━━━━━ Available data

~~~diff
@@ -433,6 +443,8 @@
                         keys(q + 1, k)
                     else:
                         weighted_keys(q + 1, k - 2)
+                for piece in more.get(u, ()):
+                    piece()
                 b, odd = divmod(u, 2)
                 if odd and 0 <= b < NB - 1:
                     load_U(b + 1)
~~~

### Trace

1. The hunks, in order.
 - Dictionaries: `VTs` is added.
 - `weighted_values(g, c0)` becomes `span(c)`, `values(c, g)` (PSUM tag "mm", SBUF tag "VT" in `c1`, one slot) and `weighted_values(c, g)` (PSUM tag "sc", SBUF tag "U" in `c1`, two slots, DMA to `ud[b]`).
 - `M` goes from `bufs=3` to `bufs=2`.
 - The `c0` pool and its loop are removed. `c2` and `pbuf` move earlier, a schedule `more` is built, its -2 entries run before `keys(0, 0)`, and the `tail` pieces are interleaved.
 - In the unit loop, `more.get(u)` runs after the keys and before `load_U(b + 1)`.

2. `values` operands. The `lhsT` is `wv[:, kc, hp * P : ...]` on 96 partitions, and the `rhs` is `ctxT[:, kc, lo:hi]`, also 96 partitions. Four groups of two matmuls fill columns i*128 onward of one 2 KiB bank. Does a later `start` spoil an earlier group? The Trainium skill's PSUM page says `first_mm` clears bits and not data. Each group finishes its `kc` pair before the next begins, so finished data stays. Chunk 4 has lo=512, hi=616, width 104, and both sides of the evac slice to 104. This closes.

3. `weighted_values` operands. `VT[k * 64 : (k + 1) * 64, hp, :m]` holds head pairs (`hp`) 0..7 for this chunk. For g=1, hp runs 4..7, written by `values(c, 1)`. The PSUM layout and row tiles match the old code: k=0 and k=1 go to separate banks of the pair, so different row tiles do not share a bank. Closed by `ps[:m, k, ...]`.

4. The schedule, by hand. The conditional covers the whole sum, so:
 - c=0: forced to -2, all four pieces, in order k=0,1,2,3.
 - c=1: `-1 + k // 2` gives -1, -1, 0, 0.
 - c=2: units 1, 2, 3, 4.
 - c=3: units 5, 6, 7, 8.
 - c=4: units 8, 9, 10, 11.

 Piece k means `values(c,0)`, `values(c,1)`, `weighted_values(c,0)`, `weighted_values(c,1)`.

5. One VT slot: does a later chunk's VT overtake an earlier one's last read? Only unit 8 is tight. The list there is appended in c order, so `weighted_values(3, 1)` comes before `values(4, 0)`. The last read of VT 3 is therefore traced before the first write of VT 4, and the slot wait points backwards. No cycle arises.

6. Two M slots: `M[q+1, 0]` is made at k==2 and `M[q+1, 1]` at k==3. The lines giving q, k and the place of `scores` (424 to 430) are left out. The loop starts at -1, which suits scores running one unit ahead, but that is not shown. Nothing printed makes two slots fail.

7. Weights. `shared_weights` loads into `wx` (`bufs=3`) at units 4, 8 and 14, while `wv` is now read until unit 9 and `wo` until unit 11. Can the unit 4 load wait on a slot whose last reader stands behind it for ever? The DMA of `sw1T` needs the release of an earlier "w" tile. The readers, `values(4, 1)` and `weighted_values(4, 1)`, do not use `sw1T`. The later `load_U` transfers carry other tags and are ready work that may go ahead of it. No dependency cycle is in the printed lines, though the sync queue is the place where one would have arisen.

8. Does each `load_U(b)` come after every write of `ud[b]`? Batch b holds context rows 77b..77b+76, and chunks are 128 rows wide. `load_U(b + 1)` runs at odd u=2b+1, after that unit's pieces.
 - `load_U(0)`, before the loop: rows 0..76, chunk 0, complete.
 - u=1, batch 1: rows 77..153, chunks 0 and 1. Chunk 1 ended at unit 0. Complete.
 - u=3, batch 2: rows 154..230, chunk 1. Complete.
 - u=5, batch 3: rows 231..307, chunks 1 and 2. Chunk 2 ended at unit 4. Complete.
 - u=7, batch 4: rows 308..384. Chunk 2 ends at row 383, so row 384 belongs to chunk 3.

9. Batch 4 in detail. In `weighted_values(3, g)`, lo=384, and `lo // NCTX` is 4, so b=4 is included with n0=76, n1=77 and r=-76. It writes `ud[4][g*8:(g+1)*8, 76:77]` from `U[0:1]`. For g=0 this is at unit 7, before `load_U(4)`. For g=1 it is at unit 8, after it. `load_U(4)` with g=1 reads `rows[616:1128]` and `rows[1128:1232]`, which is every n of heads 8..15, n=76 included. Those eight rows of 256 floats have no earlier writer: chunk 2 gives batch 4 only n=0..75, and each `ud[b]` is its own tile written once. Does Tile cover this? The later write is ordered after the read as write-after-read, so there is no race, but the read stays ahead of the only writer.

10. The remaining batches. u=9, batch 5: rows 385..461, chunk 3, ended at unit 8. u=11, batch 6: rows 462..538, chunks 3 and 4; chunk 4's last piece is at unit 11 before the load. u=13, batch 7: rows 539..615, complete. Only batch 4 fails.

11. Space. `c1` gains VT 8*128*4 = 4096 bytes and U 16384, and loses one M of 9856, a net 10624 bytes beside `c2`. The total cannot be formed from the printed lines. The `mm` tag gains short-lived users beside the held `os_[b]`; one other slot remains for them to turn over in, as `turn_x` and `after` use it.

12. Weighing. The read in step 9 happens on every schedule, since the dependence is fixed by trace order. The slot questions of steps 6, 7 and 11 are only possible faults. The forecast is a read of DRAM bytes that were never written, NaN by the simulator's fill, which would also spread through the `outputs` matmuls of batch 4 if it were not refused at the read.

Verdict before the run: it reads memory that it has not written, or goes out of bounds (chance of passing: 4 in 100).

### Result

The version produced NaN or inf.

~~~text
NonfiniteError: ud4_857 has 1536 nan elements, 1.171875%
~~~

━━━━━━━━━━
━━━━━ Available data

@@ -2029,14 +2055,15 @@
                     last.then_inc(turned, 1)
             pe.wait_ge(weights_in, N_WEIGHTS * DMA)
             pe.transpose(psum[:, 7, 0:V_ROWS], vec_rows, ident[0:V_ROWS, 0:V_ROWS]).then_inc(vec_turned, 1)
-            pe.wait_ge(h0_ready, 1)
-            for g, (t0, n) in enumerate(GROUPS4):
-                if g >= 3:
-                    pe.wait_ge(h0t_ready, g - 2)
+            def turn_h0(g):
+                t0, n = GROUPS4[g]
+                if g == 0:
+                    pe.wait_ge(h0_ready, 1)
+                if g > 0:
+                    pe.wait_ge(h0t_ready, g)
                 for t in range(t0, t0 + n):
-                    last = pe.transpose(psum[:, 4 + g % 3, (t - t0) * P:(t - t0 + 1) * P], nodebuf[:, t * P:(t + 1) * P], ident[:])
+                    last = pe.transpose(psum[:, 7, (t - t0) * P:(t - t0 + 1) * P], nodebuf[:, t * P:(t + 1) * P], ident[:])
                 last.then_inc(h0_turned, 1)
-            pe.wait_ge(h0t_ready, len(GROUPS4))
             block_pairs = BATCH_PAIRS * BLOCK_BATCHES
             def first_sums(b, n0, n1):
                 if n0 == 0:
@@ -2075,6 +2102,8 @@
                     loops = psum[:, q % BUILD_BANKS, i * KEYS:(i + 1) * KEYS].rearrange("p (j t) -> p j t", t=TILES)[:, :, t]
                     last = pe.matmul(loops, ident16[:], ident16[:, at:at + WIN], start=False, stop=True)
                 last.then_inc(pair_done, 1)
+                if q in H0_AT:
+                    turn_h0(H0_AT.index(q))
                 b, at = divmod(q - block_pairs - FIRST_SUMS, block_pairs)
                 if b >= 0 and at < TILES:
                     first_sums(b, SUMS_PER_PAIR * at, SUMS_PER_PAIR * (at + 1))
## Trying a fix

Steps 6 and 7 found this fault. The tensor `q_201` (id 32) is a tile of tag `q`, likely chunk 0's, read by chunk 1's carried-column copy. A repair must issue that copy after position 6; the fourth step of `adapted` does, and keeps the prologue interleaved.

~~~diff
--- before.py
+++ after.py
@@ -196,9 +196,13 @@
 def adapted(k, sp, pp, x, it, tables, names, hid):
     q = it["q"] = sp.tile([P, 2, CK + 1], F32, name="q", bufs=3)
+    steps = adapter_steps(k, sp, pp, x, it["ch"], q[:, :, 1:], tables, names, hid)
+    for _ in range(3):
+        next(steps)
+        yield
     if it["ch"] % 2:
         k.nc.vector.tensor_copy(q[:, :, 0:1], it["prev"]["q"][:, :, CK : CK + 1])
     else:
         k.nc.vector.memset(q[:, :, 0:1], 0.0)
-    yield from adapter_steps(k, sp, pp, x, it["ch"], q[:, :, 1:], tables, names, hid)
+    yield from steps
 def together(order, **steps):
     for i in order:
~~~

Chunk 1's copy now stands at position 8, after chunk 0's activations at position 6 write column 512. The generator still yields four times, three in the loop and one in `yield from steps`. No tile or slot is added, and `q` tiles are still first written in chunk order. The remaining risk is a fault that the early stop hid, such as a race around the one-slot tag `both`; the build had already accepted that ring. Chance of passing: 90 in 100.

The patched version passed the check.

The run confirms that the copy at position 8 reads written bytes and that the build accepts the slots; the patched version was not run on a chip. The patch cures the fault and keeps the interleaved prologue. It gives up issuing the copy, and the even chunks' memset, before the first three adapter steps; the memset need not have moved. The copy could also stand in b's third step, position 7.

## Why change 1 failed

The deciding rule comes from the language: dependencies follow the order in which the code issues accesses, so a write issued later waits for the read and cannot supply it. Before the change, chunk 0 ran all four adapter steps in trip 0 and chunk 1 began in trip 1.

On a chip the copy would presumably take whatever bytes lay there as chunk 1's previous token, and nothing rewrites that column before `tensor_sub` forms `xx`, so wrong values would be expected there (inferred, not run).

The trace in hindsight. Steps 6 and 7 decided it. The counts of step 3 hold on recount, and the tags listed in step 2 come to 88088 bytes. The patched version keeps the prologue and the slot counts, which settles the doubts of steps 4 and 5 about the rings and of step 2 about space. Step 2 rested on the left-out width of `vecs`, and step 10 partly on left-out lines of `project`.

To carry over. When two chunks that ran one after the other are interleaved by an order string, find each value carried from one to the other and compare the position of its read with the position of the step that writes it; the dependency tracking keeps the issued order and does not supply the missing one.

━━━━━━━━━━
━━━━━ Available data

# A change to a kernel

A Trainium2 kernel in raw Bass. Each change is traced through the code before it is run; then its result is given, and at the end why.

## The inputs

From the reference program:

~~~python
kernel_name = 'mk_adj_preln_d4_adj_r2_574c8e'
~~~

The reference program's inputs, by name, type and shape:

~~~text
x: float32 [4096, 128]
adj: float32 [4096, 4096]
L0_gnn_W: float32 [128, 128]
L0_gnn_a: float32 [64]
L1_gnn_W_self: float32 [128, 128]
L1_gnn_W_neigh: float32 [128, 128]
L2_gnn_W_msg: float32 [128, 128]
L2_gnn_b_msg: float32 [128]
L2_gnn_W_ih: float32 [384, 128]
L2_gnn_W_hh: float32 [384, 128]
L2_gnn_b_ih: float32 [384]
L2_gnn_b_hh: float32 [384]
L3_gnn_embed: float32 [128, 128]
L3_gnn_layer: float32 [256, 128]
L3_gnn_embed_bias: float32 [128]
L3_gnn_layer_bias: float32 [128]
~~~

━━━━━━━━━━

» Brief: Show all lines above containing "every".

» Result below:
8. Does each `load_U(b)` come after every write of `ud[b]`? Batch b holds context rows 77b..77b+76, and chunks are 128 rows wide. `load_U(b + 1)` runs at odd u=2b+1, after that unit's pieces.
9. Batch 4 in detail. In `weighted_values(3, g)`, lo=384, and `lo // NCTX` is 4, so b=4 is included with n0=76, n1=77 and r=-76. It writes `ud[4][g*8:(g+1)*8, 76:77]` from `U[0:1]`. For g=0 this is at unit 7, before `load_U(4)`. For g=1 it is at unit 8, after it. `load_U(4)` with g=1 reads `rows[616:1128]` and `rows[1128:1232]`, which is every n of heads 8..15, n=76 included. Those eight rows of 256 floats have no earlier writer: chunk 2 gives batch 4 only n=0..75, and each `ud[b]` is its own tile written once. Does Tile cover this? The later write is ordered after the read as write-after-read, so there is no race, but the read stays ahead of the only writer.
12. Weighing. The read in step 9 happens on every schedule, since the dependence is fixed by trace order. The slot questions of steps 6, 7 and 11 are only possible faults. The forecast is a read of DRAM bytes that were never written, NaN by the simulator's fill, which would also spread through the `outputs` matmuls of batch 4 if it were not refused at the read.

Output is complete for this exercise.